__Task objective__: Your answer should be only the lines below from the one with "instruction than norm(0)." to the one with "are covered too.", repeated exactly, ends included.

__Data records__:
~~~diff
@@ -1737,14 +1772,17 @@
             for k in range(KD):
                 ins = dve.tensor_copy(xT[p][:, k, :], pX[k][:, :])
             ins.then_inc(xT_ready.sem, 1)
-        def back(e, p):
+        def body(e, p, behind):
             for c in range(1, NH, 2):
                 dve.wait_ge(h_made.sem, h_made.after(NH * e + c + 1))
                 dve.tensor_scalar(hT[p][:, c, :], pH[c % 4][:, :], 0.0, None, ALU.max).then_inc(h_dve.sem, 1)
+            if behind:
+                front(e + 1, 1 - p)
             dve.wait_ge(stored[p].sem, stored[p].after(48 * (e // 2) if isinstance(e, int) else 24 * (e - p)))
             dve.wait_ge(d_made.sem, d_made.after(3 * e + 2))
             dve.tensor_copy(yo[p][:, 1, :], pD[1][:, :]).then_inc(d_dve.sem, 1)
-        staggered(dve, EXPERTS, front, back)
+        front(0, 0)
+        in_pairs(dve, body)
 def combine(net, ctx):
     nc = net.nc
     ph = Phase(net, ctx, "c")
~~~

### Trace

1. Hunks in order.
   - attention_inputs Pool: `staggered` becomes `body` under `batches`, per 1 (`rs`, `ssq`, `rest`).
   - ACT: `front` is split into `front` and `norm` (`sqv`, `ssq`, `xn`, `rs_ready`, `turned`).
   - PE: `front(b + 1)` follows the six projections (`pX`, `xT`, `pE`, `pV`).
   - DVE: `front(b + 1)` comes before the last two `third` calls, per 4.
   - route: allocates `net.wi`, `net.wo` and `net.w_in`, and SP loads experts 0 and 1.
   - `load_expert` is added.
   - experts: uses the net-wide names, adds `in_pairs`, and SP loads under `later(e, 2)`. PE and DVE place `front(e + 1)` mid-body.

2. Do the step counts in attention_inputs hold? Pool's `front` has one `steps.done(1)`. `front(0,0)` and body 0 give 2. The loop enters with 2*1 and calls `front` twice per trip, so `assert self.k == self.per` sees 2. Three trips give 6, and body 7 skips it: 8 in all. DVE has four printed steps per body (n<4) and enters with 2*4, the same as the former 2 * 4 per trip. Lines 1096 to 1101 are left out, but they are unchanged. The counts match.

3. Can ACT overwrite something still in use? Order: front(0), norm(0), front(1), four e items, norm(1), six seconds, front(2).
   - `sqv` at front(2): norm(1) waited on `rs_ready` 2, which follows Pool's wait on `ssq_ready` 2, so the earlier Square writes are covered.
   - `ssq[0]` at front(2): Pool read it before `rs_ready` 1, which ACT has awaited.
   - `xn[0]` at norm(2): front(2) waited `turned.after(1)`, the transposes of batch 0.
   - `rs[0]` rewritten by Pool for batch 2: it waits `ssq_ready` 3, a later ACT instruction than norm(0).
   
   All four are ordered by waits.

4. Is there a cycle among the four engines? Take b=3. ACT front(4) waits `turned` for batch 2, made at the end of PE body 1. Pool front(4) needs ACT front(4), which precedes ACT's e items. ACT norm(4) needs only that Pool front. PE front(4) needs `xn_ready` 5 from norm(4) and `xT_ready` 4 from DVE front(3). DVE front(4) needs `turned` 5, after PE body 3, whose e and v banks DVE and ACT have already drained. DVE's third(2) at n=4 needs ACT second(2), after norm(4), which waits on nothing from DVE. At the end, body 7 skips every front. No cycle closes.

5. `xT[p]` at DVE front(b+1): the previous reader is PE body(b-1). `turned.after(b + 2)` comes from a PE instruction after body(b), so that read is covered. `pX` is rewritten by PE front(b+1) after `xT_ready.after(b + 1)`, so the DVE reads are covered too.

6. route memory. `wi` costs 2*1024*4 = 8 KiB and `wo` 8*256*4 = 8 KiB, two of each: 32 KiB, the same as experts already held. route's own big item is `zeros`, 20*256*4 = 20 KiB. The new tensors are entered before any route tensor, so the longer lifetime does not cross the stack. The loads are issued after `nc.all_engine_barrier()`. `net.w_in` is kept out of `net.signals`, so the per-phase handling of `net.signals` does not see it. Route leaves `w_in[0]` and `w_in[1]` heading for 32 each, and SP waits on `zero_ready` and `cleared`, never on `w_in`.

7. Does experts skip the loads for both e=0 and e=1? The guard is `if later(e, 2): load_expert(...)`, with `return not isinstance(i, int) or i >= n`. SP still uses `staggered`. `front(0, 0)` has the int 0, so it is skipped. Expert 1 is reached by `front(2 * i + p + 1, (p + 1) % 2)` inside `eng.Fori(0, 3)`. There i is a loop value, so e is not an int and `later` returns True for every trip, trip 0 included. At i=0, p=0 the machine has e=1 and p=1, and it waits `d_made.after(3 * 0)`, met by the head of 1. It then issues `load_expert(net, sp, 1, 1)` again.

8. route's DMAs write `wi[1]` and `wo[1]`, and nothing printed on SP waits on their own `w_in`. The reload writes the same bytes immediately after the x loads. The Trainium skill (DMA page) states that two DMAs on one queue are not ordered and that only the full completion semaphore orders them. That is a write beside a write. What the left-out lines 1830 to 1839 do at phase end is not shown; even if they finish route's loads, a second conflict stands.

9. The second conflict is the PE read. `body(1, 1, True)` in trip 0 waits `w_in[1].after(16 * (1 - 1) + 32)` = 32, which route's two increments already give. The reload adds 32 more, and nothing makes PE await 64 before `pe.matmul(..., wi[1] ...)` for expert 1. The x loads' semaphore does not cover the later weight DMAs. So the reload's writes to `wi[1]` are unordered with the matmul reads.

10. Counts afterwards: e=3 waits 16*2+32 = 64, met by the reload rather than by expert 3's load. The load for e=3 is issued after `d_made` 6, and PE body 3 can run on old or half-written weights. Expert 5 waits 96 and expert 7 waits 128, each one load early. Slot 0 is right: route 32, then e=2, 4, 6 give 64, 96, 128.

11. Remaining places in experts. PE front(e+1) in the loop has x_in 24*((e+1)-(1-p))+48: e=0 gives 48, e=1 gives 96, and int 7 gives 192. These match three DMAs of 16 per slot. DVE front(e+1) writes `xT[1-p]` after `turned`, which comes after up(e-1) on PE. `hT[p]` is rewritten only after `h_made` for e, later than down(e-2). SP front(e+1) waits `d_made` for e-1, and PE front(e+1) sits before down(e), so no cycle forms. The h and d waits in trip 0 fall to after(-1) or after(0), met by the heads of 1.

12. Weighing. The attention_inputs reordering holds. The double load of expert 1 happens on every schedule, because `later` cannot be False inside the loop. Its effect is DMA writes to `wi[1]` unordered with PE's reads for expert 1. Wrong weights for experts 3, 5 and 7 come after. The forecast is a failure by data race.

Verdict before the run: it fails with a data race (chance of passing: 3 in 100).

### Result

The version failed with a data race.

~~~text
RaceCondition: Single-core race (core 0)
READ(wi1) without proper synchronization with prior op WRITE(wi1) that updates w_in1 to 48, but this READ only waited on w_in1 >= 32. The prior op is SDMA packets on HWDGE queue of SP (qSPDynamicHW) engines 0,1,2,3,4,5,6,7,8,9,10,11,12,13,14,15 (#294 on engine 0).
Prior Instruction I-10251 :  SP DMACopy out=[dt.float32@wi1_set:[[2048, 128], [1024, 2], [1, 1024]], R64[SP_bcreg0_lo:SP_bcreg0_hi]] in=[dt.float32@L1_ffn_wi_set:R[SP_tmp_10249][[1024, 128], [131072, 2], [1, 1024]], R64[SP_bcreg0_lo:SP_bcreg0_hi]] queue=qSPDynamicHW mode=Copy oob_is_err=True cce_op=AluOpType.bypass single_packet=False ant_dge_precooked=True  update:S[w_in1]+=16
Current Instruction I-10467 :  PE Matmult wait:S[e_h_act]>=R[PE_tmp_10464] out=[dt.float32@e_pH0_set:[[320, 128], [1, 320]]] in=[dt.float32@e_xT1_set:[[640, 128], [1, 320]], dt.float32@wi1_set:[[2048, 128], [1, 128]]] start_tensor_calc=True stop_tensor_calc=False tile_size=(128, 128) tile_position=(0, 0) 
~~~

__Reply to the task__:
   - `rs[0]` rewritten by Pool for batch 2: it waits `ssq_ready` 3, a later ACT instruction than norm(0).
   
   All four are ordered by waits.

4. Is there a cycle among the four engines? Take b=3. ACT front(4) waits `turned` for batch 2, made at the end of PE body 1. Pool front(4) needs ACT front(4), which precedes ACT's e items. ACT norm(4) needs only that Pool front. PE front(4) needs `xn_ready` 5 from norm(4) and `xT_ready` 4 from DVE front(3). DVE front(4) needs `turned` 5, after PE body 3, whose e and v banks DVE and ACT have already drained. DVE's third(2) at n=4 needs ACT second(2), after norm(4), which waits on nothing from DVE. At the end, body 7 skips every front. No cycle closes.

5. `xT[p]` at DVE front(b+1): the previous reader is PE body(b-1). `turned.after(b + 2)` comes from a PE instruction after body(b), so that read is covered. `pX` is rewritten by PE front(b+1) after `xT_ready.after(b + 1)`, so the DVE reads are covered too.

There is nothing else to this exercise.